Nothing is to be left out; print all the entries exactly.

**** Record excerpts ****

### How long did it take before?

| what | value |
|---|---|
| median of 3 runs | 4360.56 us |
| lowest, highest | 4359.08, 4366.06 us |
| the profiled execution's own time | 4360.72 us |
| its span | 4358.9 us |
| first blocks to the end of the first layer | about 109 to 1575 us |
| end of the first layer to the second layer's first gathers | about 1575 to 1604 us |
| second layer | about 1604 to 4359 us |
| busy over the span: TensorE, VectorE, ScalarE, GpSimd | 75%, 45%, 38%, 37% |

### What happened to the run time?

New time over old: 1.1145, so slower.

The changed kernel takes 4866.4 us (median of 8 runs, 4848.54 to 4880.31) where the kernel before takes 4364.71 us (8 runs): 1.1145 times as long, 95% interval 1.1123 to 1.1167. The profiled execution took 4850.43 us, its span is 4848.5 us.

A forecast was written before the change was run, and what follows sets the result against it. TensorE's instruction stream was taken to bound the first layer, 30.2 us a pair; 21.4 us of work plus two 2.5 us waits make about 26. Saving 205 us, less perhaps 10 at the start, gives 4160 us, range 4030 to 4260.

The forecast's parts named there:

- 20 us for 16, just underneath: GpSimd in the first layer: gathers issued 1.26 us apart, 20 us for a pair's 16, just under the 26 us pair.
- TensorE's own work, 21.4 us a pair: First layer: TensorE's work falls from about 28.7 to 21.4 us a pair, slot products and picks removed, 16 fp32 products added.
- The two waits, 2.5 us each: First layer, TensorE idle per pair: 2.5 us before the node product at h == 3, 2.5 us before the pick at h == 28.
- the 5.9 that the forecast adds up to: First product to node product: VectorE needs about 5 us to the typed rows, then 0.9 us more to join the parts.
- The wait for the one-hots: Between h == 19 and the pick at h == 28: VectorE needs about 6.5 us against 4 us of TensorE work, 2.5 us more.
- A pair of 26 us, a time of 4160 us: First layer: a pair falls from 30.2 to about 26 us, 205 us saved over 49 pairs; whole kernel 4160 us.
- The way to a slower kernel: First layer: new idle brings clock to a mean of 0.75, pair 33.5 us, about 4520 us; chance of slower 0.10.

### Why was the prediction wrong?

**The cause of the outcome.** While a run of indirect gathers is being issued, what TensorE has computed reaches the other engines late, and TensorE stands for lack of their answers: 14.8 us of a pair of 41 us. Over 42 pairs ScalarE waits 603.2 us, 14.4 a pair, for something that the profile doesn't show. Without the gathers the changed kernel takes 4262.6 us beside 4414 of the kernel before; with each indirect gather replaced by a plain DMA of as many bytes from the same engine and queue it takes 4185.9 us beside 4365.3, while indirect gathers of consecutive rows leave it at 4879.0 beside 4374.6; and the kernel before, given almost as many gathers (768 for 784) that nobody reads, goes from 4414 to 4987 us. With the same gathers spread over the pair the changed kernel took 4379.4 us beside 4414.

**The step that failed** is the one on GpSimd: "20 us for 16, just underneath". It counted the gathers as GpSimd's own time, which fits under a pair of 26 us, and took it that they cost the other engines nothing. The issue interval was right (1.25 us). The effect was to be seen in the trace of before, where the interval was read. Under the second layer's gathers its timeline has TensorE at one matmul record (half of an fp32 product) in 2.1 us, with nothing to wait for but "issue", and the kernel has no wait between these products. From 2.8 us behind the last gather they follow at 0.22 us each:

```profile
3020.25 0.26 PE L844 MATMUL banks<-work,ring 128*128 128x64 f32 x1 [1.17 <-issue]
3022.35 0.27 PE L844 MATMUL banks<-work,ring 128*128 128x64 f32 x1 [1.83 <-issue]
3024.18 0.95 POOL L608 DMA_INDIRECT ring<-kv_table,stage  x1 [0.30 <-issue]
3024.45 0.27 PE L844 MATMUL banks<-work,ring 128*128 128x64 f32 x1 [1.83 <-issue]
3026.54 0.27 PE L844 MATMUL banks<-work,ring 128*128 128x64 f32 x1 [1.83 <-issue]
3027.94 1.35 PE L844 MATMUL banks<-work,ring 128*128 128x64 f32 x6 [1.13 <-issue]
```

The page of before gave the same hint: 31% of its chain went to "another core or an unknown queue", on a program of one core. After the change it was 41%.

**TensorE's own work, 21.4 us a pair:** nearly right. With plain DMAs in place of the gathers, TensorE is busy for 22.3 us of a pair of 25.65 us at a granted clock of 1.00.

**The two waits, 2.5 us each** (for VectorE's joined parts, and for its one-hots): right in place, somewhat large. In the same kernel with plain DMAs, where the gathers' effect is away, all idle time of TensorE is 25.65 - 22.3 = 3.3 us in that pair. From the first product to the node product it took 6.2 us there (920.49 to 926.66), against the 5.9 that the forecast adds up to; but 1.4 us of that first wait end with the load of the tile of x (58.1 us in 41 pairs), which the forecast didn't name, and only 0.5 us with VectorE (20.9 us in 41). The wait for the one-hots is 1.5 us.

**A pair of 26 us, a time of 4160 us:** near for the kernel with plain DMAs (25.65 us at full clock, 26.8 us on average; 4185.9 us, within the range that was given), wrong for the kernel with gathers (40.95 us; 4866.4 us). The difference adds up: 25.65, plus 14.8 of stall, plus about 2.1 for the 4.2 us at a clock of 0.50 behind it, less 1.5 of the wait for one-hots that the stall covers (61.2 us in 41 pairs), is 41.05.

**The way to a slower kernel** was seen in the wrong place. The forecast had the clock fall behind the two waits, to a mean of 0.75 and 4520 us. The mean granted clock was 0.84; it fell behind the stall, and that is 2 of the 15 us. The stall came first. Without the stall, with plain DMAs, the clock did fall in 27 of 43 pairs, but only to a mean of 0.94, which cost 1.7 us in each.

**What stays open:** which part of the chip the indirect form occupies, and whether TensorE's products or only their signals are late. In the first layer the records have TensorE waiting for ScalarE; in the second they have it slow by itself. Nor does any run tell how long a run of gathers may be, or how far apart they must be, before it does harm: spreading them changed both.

****

**Solution to this problem:**
### How long did it take before?

| what | value |
|---|---|
| median of 3 runs | 4360.56 us |
| lowest, highest | 4359.08, 4366.06 us |
| the profiled execution's own time | 4360.72 us |
| its span | 4358.9 us |
| first blocks to the end of the first layer | about 109 to 1575 us |
| end of the first layer to the second layer's first gathers | about 1575 to 1604 us |
| second layer | about 1604 to 4359 us |
| busy over the span: TensorE, VectorE, ScalarE, GpSimd | 75%, 45%, 38%, 37% |

### What happened to the run time?

New time over old: 1.1145, so slower.

The changed kernel takes 4866.4 us (median of 8 runs, 4848.54 to 4880.31) where the kernel before takes 4364.71 us (8 runs): 1.1145 times as long, 95% interval 1.1123 to 1.1167. The profiled execution took 4850.43 us, its span is 4848.5 us.

A forecast was written before the change was run, and what follows sets the result against it. TensorE's instruction stream was taken to bound the first layer, 30.2 us a pair; 21.4 us of work plus two 2.5 us waits make about 26. Saving 205 us, less perhaps 10 at the start, gives 4160 us, range 4030 to 4260.

The forecast's parts named there:

- 20 us for 16, just underneath: GpSimd in the first layer: gathers issued 1.26 us apart, 20 us for a pair's 16, just under the 26 us pair.
- TensorE's own work, 21.4 us a pair: First layer: TensorE's work falls from about 28.7 to 21.4 us a pair, slot products and picks removed, 16 fp32 products added.
- The two waits, 2.5 us each: First layer, TensorE idle per pair: 2.5 us before the node product at h == 3, 2.5 us before the pick at h == 28.
- the 5.9 that the forecast adds up to: First product to node product: VectorE needs about 5 us to the typed rows, then 0.9 us more to join the parts.
- The wait for the one-hots: Between h == 19 and the pick at h == 28: VectorE needs about 6.5 us against 4 us of TensorE work, 2.5 us more.
- A pair of 26 us, a time of 4160 us: First layer: a pair falls from 30.2 to about 26 us, 205 us saved over 49 pairs; whole kernel 4160 us.
- The way to a slower kernel: First layer: new idle brings clock to a mean of 0.75, pair 33.5 us, about 4520 us; chance of slower 0.10.

### Why was the prediction wrong?

**The cause of the outcome.** While a run of indirect gathers is being issued, what TensorE has computed reaches the other engines late, and TensorE stands for lack of their answers: 14.8 us of a pair of 41 us. Over 42 pairs ScalarE waits 603.2 us, 14.4 a pair, for something that the profile doesn't show. Without the gathers the changed kernel takes 4262.6 us beside 4414 of the kernel before; with each indirect gather replaced by a plain DMA of as many bytes from the same engine and queue it takes 4185.9 us beside 4365.3, while indirect gathers of consecutive rows leave it at 4879.0 beside 4374.6; and the kernel before, given almost as many gathers (768 for 784) that nobody reads, goes from 4414 to 4987 us. With the same gathers spread over the pair the changed kernel took 4379.4 us beside 4414.

**The step that failed** is the one on GpSimd: "20 us for 16, just underneath". It counted the gathers as GpSimd's own time, which fits under a pair of 26 us, and took it that they cost the other engines nothing. The issue interval was right (1.25 us). The effect was to be seen in the trace of before, where the interval was read. Under the second layer's gathers its timeline has TensorE at one matmul record (half of an fp32 product) in 2.1 us, with nothing to wait for but "issue", and the kernel has no wait between these products. From 2.8 us behind the last gather they follow at 0.22 us each:

```profile
3020.25 0.26 PE L844 MATMUL banks<-work,ring 128*128 128x64 f32 x1 [1.17 <-issue]
3022.35 0.27 PE L844 MATMUL banks<-work,ring 128*128 128x64 f32 x1 [1.83 <-issue]
3024.18 0.95 POOL L608 DMA_INDIRECT ring<-kv_table,stage  x1 [0.30 <-issue]
3024.45 0.27 PE L844 MATMUL banks<-work,ring 128*128 128x64 f32 x1 [1.83 <-issue]
3026.54 0.27 PE L844 MATMUL banks<-work,ring 128*128 128x64 f32 x1 [1.83 <-issue]
3027.94 1.35 PE L844 MATMUL banks<-work,ring 128*128 128x64 f32 x6 [1.13 <-issue]
```

The page of before gave the same hint: 31% of its chain went to "another core or an unknown queue", on a program of one core. After the change it was 41%.

**TensorE's own work, 21.4 us a pair:** nearly right. With plain DMAs in place of the gathers, TensorE is busy for 22.3 us of a pair of 25.65 us at a granted clock of 1.00.

**The two waits, 2.5 us each** (for VectorE's joined parts, and for its one-hots): right in place, somewhat large. In the same kernel with plain DMAs, where the gathers' effect is away, all idle time of TensorE is 25.65 - 22.3 = 3.3 us in that pair. From the first product to the node product it took 6.2 us there (920.49 to 926.66), against the 5.9 that the forecast adds up to; but 1.4 us of that first wait end with the load of the tile of x (58.1 us in 41 pairs), which the forecast didn't name, and only 0.5 us with VectorE (20.9 us in 41). The wait for the one-hots is 1.5 us.

**A pair of 26 us, a time of 4160 us:** near for the kernel with plain DMAs (25.65 us at full clock, 26.8 us on average; 4185.9 us, within the range that was given), wrong for the kernel with gathers (40.95 us; 4866.4 us). The difference adds up: 25.65, plus 14.8 of stall, plus about 2.1 for the 4.2 us at a clock of 0.50 behind it, less 1.5 of the wait for one-hots that the stall covers (61.2 us in 41 pairs), is 41.05.

**The way to a slower kernel** was seen in the wrong place. The forecast had the clock fall behind the two waits, to a mean of 0.75 and 4520 us. The mean granted clock was 0.84; it fell behind the stall, and that is 2 of the 15 us. The stall came first. Without the stall, with plain DMAs, the clock did fall in 27 of 43 pairs, but only to a mean of 0.94, which cost 1.7 us in each.

**What stays open:** which part of the chip the indirect form occupies, and whether TensorE's products or only their signals are late. In the first layer the records have TensorE waiting for ScalarE; in the second they have it slow by itself. Nor does any run tell how long a run of gathers may be, or how far apart they must be, before it does harm: spreading them changed both.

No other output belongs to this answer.